Die Matratze wollte sie nach eigenen Angaben so lange tragen, bis der von ihr beschuldigte Student bestraft wird.[4]
Im Mai 2015 kamen Details an die Öffentlichkeit, die erhebliche Zweifel an dem Vergewaltigungsvorwurf aufkommen ließen. Dabei gibt es offensichtlich Nachrichten per SMS und Facebook, in denen Sulkowicz nach der angeblichen Vergewaltigung dem von ihr Beschuldigten ihre Liebe versicherte. Eine Klage des Studenten gegen die Columbia University, nach der er unzureichend vor Verfolgungen durch Sulkowicz und ihrer Unterstützer geschützt worden sei, endete mit einem Vergleich.
Hintergrund
Emma Sulkowicz traf den Studenten 2011. Im Frühjahr 2012 schliefen beide einvernehmlich zweimal miteinander, beschlossen aber, lieber Freunde zu bleiben. Im August 2012 trafen sich beide auf einer Party und gingen auf Sulkowicz Zimmer. Dort, so behauptete sie, habe er sie geschlagen, gewürgt und obwohl sie laut schrie, anal vergewaltigt. Laut Aussage des Studenten hatten sie stattdessen einvernehmlichen Analverkehr, woraufhin er die Nacht über bei ihr blieb und morgens leise ging.[5] Zwei Tage nach der angeblichen Vergewaltigung schrieb sie am 29. August 2012 auf Facebook, dass sie ihn sehen wolle: „Wir haben schon lange keine Paul-Emma-Chill-session gehabt.“ Am 4. Oktober folgte: „I love you Paul. Where are you!?!?!?!?!“[5] Acht Monate später zeigte Sulkowicz ihn als Vergewaltiger bei der Universität, aber nicht bei der Polizei an. Im Anschluss daran kam es im Verlauf von sieben Monaten zu Verhören durch die Universität. Eine Anwesenheit eines Rechtsanwalts ist bei solchen Untersuchungen nicht gestattet. Eine medizinische Untersuchung von Sulkowicz oder eine Spurenanalyse der Matratze fand nicht statt. Im November 2013 wurden die Vorwürfe abgewiesen. Im Mai 2014 wurde der Student auf Flyern und in Graffiti als „Serienvergewaltiger“ bezeichnet.[5]

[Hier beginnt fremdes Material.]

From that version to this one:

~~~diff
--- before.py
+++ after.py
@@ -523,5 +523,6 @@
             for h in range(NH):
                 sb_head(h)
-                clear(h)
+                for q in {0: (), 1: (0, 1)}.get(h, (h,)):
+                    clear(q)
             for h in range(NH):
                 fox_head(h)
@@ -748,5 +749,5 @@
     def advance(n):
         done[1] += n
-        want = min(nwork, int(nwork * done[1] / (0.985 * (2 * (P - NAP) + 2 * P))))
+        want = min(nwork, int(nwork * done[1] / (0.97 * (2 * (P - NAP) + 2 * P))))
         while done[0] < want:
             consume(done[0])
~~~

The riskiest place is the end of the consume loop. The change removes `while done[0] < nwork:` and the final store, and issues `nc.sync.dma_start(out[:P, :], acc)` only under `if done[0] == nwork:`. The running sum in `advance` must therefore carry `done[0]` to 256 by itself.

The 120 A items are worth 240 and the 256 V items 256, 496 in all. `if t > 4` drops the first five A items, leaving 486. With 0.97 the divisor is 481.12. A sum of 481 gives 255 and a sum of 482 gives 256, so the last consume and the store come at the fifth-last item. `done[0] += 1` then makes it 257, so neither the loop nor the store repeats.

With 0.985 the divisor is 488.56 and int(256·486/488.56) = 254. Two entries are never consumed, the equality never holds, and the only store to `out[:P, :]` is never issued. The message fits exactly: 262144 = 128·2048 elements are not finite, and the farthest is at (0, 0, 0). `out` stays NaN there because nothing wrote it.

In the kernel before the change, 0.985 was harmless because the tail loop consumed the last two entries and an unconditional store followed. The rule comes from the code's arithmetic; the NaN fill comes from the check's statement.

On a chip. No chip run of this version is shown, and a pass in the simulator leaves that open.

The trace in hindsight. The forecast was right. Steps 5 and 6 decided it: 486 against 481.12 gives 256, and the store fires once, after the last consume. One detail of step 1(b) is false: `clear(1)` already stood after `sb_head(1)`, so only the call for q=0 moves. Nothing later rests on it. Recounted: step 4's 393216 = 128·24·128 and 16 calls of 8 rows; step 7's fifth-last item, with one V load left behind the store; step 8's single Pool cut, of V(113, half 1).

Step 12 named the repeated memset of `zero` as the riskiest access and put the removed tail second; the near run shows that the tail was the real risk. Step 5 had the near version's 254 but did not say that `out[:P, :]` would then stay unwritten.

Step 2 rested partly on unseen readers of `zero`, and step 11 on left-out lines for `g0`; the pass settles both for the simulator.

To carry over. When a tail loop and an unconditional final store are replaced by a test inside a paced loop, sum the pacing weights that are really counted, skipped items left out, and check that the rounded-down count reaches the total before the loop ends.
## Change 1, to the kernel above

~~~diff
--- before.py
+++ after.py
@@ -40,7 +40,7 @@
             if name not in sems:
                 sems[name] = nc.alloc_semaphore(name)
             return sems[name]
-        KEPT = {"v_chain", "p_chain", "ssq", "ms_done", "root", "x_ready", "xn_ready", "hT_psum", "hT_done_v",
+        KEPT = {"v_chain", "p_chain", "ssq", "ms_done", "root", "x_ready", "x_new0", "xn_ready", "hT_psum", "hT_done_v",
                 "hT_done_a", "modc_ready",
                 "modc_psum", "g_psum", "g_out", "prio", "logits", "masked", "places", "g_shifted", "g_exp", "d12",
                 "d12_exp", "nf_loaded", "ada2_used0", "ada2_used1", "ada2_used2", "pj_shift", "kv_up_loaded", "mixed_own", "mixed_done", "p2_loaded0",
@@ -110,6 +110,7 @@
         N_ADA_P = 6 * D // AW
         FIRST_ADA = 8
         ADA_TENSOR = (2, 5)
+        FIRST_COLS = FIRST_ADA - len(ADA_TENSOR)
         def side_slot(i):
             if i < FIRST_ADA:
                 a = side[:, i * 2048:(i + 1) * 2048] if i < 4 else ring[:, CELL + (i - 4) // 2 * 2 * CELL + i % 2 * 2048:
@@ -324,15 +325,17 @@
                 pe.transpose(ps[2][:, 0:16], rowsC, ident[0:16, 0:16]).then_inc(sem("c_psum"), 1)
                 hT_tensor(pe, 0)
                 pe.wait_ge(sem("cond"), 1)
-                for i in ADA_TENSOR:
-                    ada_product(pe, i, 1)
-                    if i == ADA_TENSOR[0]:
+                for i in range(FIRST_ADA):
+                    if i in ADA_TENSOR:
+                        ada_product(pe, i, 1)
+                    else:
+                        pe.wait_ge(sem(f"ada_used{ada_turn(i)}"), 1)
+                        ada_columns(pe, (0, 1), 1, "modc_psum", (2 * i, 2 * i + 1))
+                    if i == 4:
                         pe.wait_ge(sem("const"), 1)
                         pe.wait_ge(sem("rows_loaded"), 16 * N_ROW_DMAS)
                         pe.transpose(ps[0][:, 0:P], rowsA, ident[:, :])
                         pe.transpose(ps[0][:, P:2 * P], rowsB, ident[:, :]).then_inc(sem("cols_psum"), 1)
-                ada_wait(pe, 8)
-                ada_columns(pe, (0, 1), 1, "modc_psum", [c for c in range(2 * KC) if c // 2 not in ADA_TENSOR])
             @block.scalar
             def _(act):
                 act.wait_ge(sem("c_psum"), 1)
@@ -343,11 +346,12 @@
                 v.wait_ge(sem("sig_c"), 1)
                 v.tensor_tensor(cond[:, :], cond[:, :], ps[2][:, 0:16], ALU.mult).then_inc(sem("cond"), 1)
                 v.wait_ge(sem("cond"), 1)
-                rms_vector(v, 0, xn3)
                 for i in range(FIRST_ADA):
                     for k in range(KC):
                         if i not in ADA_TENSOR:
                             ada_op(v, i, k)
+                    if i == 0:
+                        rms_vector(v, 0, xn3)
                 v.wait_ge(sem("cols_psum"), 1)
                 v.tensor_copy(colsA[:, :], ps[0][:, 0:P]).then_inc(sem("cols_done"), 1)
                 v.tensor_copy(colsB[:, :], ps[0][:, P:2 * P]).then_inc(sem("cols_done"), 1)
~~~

Knapp zwei Jahre nach der angeblichen Tat, zeigte Sulkowicz ihn bei der Polizei an. Der Student wurde von der New Yorker Staatsanwaltschaft verhört. Ermittlungen werden nicht aufgenommen. Sulkowicz zog ihre Anzeige zurück. Das Verfahren sei ihr zu langwierig. Kurz darauf startete Sulkowicz ihre Performance Carry that Weight, bei der sie die Matratze über den Campus schleppt, auf der er sie vergewaltigt habe.[5]
Rechtsstreit
Der Student verklagte am 23. April 2015 die Columbia University, deren Beirat, deren Präsidenten Lee C. Bollinger und Sulkowiczs betreuenden Kunstprofessor Jon Kessler vor dem United States District Court des Bundesgerichtsbezirks New York wegen Diskriminierung auf Schadenersatz.[6] Die Columbia-Universität beantragte, die Klage abzuweisen. Ein Bundesrichter entsprach am 11. März 2016 dem Antrag der Universität, da die Voraussetzungen einer erfolgreichen Klage des Studenten nach dem "Title IX" nicht vorliegen würden.[7]
Der Student ging daraufhin in Berufung. Das Verfahren endete im Juli 2017 mit einem Vergleich, in dessen Rahmen sich die Columbia University offiziell bei dem Studenten entschuldigt, seine "akademischen und persönlichen Erfolge" als John Jay Scholar lobt und ihm zudem als Ausgleich für den mangelnden Schutz während seines Studiums nach seiner Entlastung angesichts fortbestehender persönlicher Angriffe und Beleidigungen Sulkowicz' und ihrer Unterstützer auf dem Campus einen Schadensersatz in unbekannter Höhe zahlte.[8][9][10]
Öffentliche Wahrnehmung
Die Performance sorgte für internationale Aufmerksamkeit. Das New York Magazine zeigte Sulkowicz mit ihrer Matratze im Herbst 2014 auf der Titelseite.[4] Hillary Clinton äußerte sich in dieser Ausgabe zu dem Fall mit „That image should haunt all of us“[11] (dt. ‚Dieses Bild sollte uns alle verfolgen‘).
Der Student bestritt die Vorwürfe und sprach von einer Liebesbeziehung mit Sulkowicz, wofür er auch SMS von Sulkowicz aufführen konnte. Er verklagte die Columbia University, da er nicht vor den öffentlichen Anschuldigungen und der Protestaktion geschützt wurde. Sulkowicz zeigte den Studenten 2013 an, wobei zwei weitere Studentinnen ihm darüber hinaus ebenfalls sexuellen Missbrauch vorwarfen. Die Universität befand den Studenten jedoch in allen drei Fällen für unschuldig.[3]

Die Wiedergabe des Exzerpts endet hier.